Forschungsschwerpunkt Molekulare Epidemiologie und Klinische Mikrobiologie

Teamleiter*innen: Ivo Steinmetz, Eva Leitner-Meyer, Gabriel Wagner-Lichtenegger

Fokus: Kenntnisse über die Verbreitung von Infektionserregern in der Bevölkerung und in Gesundheitseinrichtungen sind essentiell für eine zielgerichtete Patient*innendiagnostik und die Überprüfung von Präventionsstrategien.
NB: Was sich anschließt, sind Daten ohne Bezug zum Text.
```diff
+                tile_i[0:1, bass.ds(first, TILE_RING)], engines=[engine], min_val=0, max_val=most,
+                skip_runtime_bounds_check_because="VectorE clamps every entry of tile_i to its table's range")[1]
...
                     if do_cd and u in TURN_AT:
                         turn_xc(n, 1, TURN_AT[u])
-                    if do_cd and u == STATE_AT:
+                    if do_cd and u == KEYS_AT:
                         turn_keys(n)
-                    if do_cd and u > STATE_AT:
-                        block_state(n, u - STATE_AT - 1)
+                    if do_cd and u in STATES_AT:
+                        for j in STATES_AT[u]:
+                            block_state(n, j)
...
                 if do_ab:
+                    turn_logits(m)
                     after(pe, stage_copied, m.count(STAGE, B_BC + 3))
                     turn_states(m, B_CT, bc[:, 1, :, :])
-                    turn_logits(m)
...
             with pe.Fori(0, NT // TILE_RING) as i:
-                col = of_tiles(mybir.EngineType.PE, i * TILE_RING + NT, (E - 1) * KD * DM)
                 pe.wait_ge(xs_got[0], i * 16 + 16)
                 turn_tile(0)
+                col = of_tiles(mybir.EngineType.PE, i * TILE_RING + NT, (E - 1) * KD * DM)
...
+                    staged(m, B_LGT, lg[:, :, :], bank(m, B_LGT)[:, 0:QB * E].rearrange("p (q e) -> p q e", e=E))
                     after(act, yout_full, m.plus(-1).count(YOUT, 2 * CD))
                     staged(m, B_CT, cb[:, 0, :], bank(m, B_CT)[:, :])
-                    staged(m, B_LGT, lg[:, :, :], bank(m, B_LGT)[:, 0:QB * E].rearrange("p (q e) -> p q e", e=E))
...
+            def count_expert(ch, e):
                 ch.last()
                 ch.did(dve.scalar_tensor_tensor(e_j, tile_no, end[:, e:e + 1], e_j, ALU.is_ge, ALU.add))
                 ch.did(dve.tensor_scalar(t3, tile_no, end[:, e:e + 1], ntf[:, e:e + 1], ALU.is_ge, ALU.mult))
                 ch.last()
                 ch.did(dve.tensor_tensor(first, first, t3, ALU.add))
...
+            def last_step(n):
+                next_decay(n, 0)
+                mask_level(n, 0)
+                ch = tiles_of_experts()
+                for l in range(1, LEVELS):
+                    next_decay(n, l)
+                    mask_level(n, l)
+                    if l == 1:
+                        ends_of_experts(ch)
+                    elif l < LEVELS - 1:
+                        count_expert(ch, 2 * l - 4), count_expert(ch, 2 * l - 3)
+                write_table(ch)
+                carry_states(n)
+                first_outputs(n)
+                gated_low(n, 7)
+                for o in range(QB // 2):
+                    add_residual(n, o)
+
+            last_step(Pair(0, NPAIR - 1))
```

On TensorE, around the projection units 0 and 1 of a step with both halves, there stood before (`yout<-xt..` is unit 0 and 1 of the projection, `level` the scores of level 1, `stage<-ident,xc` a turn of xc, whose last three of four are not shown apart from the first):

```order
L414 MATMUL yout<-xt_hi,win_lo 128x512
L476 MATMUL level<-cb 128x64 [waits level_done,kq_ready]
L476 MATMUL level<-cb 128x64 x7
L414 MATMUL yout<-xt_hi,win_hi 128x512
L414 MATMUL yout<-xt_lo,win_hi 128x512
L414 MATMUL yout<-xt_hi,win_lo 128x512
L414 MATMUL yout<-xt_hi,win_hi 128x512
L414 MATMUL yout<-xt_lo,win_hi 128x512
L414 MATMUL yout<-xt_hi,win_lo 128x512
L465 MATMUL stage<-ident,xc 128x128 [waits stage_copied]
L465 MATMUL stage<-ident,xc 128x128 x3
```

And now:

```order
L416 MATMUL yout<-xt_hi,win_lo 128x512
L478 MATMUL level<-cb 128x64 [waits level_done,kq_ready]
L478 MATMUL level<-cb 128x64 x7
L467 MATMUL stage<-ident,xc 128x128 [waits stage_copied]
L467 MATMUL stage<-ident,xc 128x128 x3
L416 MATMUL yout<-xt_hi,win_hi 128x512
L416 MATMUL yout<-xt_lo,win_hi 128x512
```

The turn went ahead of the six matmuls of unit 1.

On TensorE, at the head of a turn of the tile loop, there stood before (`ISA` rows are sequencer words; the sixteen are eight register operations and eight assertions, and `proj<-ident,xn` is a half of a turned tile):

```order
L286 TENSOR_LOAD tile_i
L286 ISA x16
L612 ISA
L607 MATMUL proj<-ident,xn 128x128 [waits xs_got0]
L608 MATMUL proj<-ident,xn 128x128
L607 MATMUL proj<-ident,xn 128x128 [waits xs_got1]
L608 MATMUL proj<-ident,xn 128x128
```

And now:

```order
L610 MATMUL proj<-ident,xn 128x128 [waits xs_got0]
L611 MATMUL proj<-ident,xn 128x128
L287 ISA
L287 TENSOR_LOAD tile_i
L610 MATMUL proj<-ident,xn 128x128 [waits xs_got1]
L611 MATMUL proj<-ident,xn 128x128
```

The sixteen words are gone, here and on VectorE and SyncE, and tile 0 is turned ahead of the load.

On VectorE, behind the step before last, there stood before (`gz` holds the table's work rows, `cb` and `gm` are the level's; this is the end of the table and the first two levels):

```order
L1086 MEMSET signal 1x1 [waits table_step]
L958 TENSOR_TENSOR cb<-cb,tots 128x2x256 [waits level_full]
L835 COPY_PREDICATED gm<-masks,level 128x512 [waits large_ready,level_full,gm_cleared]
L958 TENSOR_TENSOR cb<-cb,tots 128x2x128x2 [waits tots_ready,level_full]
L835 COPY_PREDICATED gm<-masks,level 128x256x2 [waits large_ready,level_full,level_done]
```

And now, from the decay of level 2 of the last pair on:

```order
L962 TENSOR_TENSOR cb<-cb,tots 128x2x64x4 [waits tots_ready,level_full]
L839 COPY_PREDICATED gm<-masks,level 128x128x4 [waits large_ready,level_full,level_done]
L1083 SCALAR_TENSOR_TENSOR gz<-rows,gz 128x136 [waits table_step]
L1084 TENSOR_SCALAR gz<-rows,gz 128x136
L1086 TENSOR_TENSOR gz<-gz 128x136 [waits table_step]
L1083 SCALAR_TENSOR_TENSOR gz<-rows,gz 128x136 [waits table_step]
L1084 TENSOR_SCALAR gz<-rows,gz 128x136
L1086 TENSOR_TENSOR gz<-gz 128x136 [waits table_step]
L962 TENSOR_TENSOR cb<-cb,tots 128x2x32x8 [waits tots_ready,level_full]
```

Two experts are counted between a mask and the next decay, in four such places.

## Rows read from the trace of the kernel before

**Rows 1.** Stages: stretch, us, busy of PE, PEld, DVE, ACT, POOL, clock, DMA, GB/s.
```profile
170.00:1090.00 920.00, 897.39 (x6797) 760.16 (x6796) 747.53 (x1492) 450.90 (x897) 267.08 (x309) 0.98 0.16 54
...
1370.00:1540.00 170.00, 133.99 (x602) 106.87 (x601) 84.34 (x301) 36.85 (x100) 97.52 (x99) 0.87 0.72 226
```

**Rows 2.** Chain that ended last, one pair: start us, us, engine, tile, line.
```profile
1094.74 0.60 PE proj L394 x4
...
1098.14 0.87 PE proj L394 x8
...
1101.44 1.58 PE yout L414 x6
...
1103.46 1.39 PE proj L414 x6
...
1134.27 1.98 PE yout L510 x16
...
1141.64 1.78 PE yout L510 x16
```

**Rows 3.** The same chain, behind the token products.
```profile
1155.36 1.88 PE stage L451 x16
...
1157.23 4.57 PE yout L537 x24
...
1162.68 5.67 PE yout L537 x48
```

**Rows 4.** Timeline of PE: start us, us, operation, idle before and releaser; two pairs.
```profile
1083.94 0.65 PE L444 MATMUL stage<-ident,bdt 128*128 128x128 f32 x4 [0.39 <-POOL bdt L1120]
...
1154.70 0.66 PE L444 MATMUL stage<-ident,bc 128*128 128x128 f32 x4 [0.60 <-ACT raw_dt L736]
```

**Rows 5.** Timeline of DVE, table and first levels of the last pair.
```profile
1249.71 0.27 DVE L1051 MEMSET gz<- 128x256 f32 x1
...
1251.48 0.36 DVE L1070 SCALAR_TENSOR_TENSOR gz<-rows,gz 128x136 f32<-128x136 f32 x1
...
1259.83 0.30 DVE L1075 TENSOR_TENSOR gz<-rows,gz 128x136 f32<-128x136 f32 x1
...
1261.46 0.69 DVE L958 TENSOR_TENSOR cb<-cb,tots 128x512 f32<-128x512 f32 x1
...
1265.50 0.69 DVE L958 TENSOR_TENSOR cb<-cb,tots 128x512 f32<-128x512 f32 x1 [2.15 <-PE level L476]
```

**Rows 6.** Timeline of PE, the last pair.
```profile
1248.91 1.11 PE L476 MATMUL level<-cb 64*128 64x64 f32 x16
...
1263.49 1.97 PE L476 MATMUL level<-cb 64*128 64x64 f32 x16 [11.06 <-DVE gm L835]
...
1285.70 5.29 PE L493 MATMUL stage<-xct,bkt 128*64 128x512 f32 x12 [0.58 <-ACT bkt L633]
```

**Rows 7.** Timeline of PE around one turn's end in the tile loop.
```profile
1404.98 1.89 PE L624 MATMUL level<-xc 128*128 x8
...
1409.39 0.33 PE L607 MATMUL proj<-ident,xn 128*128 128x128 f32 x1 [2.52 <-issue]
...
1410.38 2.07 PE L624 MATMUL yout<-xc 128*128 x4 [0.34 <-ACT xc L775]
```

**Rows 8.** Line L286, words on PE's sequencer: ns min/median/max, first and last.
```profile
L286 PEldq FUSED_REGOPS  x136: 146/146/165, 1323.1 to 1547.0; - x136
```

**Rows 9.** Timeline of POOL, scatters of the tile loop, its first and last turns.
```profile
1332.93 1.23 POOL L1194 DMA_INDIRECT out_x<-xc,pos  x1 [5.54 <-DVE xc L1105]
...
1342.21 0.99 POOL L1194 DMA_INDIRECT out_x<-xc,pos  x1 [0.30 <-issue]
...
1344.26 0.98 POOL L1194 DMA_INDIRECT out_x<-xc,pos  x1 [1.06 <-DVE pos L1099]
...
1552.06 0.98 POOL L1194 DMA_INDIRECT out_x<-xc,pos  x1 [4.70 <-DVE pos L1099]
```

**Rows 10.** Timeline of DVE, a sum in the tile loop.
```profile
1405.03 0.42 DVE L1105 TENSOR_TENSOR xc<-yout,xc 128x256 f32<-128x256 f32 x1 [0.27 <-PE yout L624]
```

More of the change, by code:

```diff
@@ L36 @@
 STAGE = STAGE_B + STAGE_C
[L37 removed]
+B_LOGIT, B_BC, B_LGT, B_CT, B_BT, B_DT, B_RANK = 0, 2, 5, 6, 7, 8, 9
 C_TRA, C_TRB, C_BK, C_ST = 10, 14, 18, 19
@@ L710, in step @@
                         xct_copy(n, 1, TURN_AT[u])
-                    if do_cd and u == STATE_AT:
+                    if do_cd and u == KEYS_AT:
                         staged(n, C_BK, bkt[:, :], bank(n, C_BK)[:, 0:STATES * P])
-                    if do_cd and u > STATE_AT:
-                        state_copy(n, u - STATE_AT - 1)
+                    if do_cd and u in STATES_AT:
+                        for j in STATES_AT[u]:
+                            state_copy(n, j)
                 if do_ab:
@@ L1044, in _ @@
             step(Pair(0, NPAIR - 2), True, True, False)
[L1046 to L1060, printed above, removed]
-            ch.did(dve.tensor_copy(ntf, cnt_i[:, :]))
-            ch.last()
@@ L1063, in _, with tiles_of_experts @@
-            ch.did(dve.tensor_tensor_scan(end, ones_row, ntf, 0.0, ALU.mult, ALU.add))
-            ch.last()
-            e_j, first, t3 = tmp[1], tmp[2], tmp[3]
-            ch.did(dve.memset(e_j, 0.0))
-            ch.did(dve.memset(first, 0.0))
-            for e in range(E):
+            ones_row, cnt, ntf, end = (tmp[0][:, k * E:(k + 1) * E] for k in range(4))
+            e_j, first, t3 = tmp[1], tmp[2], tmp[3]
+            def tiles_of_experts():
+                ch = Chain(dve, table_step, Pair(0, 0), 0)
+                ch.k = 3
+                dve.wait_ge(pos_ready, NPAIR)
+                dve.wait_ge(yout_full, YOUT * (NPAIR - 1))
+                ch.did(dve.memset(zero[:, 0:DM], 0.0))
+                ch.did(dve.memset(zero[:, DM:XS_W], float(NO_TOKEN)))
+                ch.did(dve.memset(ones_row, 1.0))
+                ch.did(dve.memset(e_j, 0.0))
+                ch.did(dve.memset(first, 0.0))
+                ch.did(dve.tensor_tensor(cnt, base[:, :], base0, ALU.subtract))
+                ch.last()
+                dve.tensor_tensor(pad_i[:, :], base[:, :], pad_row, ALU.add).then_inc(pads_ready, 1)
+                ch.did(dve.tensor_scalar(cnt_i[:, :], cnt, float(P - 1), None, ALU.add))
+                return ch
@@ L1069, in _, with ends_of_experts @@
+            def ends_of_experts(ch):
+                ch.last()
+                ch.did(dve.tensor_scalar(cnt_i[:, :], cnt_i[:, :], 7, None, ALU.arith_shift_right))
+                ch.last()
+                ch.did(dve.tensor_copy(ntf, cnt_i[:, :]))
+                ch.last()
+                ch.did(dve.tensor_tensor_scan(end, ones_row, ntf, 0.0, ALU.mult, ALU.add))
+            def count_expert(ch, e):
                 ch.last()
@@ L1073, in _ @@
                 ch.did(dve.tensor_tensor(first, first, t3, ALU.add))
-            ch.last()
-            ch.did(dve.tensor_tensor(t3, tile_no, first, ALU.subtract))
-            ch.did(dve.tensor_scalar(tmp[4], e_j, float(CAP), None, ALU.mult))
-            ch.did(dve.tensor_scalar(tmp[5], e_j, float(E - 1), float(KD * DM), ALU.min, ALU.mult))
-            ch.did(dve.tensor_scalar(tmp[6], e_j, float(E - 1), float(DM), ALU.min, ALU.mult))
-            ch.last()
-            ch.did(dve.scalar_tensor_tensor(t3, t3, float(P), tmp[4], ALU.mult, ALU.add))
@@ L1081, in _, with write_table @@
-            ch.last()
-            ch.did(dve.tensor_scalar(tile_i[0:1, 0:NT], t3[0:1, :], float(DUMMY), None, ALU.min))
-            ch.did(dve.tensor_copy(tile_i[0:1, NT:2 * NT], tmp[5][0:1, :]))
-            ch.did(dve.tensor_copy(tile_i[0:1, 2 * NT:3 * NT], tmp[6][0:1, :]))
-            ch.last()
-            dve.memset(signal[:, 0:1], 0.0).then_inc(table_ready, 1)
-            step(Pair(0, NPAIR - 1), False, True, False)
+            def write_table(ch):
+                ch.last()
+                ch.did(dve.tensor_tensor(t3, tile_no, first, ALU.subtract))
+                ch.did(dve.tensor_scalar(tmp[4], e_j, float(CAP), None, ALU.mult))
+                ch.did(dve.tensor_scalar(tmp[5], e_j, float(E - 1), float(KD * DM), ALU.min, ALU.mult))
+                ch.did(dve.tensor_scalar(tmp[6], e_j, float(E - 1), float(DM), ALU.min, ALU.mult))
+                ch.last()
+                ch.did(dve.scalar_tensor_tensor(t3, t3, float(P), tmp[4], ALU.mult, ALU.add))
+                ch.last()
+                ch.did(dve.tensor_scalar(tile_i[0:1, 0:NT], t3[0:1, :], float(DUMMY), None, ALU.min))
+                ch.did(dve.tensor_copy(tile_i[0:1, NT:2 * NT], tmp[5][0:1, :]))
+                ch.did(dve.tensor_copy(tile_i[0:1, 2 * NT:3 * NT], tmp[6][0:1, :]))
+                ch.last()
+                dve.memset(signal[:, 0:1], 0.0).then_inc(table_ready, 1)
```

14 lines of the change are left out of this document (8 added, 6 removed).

Eine State-of-the-art Methodik im Labor ist für die Identifizierung und Typisierung von Infektionserregern, neuen Erregervarianten und antimikrobiellen Resistenzen von zentraler Bedeutung. Es gibt auf diesem Gebiet eine Vielzahl neuer Entwicklungen die zum Ziel haben, die Schnelligkeit und Genauigkeit der Verfahren weiter zu verbessern. Ziel unserer Arbeiten ist es, diese Methoden weiter zu optimieren und deren zielgerichteten Einsatz zu evaluieren.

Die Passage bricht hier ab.